From the data that follows, print exactly the lines starting at the one containing "3. Buffers. Is" and ending at the one containing "add is issued."; include both of them and nothing more.

**DATA EXTRACTS**.
--- START ---

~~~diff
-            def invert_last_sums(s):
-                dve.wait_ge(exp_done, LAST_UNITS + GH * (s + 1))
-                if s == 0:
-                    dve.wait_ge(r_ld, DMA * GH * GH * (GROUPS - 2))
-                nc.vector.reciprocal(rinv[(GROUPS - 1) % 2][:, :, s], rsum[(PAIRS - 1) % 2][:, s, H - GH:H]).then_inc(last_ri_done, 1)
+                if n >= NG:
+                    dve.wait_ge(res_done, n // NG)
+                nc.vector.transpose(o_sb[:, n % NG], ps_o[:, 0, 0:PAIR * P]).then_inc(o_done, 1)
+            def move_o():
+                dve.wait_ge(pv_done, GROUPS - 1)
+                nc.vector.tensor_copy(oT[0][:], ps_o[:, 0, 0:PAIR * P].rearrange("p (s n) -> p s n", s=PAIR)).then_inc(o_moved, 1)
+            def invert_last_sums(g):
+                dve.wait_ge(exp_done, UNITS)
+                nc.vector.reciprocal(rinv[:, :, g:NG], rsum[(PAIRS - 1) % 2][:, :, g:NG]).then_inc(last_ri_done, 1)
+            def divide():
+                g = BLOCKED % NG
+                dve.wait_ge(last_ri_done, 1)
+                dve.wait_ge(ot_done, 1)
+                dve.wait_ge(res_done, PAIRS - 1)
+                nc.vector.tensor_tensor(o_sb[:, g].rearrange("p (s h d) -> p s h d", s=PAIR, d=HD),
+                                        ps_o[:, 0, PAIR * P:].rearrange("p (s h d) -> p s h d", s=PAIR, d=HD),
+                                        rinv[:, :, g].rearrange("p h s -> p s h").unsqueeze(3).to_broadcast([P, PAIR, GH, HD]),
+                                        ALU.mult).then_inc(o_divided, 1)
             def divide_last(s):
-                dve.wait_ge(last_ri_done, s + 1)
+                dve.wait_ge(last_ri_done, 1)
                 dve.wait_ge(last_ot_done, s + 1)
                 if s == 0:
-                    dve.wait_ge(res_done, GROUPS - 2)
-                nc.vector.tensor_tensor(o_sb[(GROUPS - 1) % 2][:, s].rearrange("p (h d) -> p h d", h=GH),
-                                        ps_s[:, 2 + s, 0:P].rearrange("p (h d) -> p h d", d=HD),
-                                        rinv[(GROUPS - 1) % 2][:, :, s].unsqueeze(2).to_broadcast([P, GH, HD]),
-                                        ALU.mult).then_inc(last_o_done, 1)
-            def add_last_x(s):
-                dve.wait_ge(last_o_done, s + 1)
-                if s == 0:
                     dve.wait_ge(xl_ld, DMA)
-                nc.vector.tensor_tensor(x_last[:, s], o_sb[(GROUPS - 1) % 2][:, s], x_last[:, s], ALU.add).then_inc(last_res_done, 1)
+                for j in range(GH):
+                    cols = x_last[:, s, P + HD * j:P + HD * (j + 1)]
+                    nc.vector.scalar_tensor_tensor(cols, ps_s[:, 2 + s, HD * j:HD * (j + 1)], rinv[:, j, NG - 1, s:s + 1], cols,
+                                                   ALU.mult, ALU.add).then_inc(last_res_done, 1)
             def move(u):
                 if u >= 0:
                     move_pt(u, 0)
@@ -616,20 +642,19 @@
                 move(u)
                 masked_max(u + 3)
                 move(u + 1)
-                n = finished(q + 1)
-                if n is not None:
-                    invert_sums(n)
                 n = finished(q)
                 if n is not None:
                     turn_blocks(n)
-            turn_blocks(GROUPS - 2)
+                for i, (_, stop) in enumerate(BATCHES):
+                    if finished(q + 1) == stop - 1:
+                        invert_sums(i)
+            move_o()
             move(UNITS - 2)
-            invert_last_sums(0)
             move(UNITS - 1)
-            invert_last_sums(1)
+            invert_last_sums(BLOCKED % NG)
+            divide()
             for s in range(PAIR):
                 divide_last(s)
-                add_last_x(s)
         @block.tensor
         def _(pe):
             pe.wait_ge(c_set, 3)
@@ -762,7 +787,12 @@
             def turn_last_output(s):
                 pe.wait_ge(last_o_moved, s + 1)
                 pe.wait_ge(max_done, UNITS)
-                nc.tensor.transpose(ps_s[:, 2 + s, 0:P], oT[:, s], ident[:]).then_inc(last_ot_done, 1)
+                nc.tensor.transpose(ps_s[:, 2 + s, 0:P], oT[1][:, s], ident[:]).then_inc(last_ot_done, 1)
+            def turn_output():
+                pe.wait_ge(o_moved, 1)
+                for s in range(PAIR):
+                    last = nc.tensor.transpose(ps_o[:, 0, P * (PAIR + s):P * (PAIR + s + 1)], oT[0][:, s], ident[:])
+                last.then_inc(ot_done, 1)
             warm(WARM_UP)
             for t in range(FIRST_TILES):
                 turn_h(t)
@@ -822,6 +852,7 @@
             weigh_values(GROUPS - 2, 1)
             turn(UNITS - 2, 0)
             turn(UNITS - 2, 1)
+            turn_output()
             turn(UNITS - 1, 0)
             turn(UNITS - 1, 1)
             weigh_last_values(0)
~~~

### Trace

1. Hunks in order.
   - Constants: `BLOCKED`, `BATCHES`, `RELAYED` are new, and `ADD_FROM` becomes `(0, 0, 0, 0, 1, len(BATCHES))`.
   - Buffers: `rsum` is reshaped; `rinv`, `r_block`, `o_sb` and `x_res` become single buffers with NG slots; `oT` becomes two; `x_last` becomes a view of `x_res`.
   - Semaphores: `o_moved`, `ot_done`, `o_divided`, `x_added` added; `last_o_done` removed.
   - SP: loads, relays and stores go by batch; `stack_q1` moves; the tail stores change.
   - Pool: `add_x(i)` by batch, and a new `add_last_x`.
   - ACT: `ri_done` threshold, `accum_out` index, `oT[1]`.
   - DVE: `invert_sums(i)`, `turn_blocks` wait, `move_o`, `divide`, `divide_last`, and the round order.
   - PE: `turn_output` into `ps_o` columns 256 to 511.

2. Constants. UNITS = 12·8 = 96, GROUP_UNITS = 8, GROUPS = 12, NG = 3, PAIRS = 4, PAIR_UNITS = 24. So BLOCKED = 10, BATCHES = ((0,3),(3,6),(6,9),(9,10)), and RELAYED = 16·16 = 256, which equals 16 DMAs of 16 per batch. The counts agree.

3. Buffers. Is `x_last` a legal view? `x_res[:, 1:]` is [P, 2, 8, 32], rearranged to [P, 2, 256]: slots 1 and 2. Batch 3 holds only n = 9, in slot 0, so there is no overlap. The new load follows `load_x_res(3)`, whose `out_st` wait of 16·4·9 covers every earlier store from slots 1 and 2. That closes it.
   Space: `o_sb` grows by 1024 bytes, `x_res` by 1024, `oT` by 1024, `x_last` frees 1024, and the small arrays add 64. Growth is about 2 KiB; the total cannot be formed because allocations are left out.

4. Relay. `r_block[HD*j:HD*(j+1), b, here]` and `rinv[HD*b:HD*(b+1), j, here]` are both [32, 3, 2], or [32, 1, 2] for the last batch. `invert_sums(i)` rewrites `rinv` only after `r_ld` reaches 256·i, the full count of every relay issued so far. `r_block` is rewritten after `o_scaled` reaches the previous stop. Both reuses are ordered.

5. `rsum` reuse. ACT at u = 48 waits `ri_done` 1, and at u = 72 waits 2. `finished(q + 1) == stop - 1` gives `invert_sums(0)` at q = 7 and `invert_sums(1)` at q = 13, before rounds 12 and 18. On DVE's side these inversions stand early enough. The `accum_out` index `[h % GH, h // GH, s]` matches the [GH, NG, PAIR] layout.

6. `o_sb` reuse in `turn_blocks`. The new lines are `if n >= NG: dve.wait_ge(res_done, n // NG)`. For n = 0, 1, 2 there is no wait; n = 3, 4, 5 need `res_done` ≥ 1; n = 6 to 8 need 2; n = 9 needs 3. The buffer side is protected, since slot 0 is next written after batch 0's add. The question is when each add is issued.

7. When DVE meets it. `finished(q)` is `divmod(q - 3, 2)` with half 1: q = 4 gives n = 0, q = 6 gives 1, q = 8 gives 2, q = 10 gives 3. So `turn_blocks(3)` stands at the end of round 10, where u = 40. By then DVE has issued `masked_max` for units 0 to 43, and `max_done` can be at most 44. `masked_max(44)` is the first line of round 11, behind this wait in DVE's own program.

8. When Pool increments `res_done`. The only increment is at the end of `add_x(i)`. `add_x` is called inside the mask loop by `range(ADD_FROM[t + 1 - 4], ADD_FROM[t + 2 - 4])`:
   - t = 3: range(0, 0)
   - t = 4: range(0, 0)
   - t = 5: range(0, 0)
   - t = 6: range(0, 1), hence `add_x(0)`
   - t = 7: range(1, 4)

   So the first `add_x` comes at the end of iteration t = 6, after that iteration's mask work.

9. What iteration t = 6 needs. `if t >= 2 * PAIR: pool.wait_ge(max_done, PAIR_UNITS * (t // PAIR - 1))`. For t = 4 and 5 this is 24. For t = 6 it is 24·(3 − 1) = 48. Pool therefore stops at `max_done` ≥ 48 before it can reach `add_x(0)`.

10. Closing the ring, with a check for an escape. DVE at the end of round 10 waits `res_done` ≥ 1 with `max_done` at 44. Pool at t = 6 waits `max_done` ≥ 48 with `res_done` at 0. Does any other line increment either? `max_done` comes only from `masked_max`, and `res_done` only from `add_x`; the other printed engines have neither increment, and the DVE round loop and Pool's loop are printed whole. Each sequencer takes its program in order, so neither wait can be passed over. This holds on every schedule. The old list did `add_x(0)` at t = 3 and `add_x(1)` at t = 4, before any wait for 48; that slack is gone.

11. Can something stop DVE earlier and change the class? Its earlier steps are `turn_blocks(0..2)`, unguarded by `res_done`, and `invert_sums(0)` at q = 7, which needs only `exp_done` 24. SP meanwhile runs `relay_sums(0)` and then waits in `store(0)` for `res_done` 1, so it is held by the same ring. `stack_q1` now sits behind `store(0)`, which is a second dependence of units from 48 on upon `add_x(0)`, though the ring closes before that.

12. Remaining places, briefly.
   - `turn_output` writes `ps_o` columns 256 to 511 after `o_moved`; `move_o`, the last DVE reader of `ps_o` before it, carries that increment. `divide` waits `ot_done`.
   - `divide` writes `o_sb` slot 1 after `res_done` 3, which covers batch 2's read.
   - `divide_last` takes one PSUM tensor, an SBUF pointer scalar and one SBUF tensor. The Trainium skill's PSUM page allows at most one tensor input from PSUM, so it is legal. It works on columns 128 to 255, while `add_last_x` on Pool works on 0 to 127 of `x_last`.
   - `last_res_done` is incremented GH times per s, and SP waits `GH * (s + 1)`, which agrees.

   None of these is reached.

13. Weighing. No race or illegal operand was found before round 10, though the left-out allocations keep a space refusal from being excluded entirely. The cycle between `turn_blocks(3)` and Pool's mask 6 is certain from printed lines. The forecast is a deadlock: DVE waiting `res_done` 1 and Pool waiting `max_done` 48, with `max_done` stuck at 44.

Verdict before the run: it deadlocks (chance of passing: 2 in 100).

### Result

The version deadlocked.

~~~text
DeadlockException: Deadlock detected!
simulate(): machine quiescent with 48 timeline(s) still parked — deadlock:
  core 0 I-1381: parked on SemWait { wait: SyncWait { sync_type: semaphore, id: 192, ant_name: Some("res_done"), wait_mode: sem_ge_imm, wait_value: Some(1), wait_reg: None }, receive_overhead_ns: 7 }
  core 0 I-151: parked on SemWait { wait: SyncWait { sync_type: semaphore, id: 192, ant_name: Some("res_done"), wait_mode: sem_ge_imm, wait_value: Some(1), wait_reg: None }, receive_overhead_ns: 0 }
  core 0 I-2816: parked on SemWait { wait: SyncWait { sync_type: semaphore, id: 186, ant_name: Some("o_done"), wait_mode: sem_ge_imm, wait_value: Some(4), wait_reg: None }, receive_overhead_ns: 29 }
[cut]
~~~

--- END ---
--- START ---

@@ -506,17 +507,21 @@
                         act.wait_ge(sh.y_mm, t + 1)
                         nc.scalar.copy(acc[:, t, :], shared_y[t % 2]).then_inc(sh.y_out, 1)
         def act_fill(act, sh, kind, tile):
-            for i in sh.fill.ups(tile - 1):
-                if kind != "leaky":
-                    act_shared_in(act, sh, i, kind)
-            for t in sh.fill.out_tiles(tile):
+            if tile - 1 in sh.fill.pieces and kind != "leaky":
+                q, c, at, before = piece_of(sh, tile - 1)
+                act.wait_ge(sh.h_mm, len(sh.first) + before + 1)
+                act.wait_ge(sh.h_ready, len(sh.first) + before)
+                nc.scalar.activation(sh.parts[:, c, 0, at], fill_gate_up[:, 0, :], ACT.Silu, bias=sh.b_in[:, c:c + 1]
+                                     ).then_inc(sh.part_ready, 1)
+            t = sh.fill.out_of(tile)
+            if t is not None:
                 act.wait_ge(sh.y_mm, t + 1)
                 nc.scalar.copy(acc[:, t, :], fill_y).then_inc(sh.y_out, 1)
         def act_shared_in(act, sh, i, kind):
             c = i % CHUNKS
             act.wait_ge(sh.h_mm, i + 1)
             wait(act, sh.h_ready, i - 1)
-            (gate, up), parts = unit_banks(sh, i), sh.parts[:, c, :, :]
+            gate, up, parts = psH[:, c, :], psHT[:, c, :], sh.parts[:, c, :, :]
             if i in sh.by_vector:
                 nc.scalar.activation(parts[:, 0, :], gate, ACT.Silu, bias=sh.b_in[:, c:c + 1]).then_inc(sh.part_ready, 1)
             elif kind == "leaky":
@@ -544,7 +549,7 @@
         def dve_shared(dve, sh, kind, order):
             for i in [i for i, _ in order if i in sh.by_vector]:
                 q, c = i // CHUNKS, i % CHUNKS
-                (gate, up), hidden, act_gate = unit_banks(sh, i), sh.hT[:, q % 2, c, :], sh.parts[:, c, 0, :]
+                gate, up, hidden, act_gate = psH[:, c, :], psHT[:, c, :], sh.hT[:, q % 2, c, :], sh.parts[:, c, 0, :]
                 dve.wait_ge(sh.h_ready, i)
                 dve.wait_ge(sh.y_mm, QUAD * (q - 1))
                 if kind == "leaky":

--- END ---

**RESULT OF THE EXERCISE**.
3. Buffers. Is `x_last` a legal view? `x_res[:, 1:]` is [P, 2, 8, 32], rearranged to [P, 2, 256]: slots 1 and 2. Batch 3 holds only n = 9, in slot 0, so there is no overlap. The new load follows `load_x_res(3)`, whose `out_st` wait of 16·4·9 covers every earlier store from slots 1 and 2. That closes it.
   Space: `o_sb` grows by 1024 bytes, `x_res` by 1024, `oT` by 1024, `x_last` frees 1024, and the small arrays add 64. Growth is about 2 KiB; the total cannot be formed because allocations are left out.

4. Relay. `r_block[HD*j:HD*(j+1), b, here]` and `rinv[HD*b:HD*(b+1), j, here]` are both [32, 3, 2], or [32, 1, 2] for the last batch. `invert_sums(i)` rewrites `rinv` only after `r_ld` reaches 256·i, the full count of every relay issued so far. `r_block` is rewritten after `o_scaled` reaches the previous stop. Both reuses are ordered.

5. `rsum` reuse. ACT at u = 48 waits `ri_done` 1, and at u = 72 waits 2. `finished(q + 1) == stop - 1` gives `invert_sums(0)` at q = 7 and `invert_sums(1)` at q = 13, before rounds 12 and 18. On DVE's side these inversions stand early enough. The `accum_out` index `[h % GH, h // GH, s]` matches the [GH, NG, PAIR] layout.

6. `o_sb` reuse in `turn_blocks`. The new lines are `if n >= NG: dve.wait_ge(res_done, n // NG)`. For n = 0, 1, 2 there is no wait; n = 3, 4, 5 need `res_done` ≥ 1; n = 6 to 8 need 2; n = 9 needs 3. The buffer side is protected, since slot 0 is next written after batch 0's add. The question is when each add is issued.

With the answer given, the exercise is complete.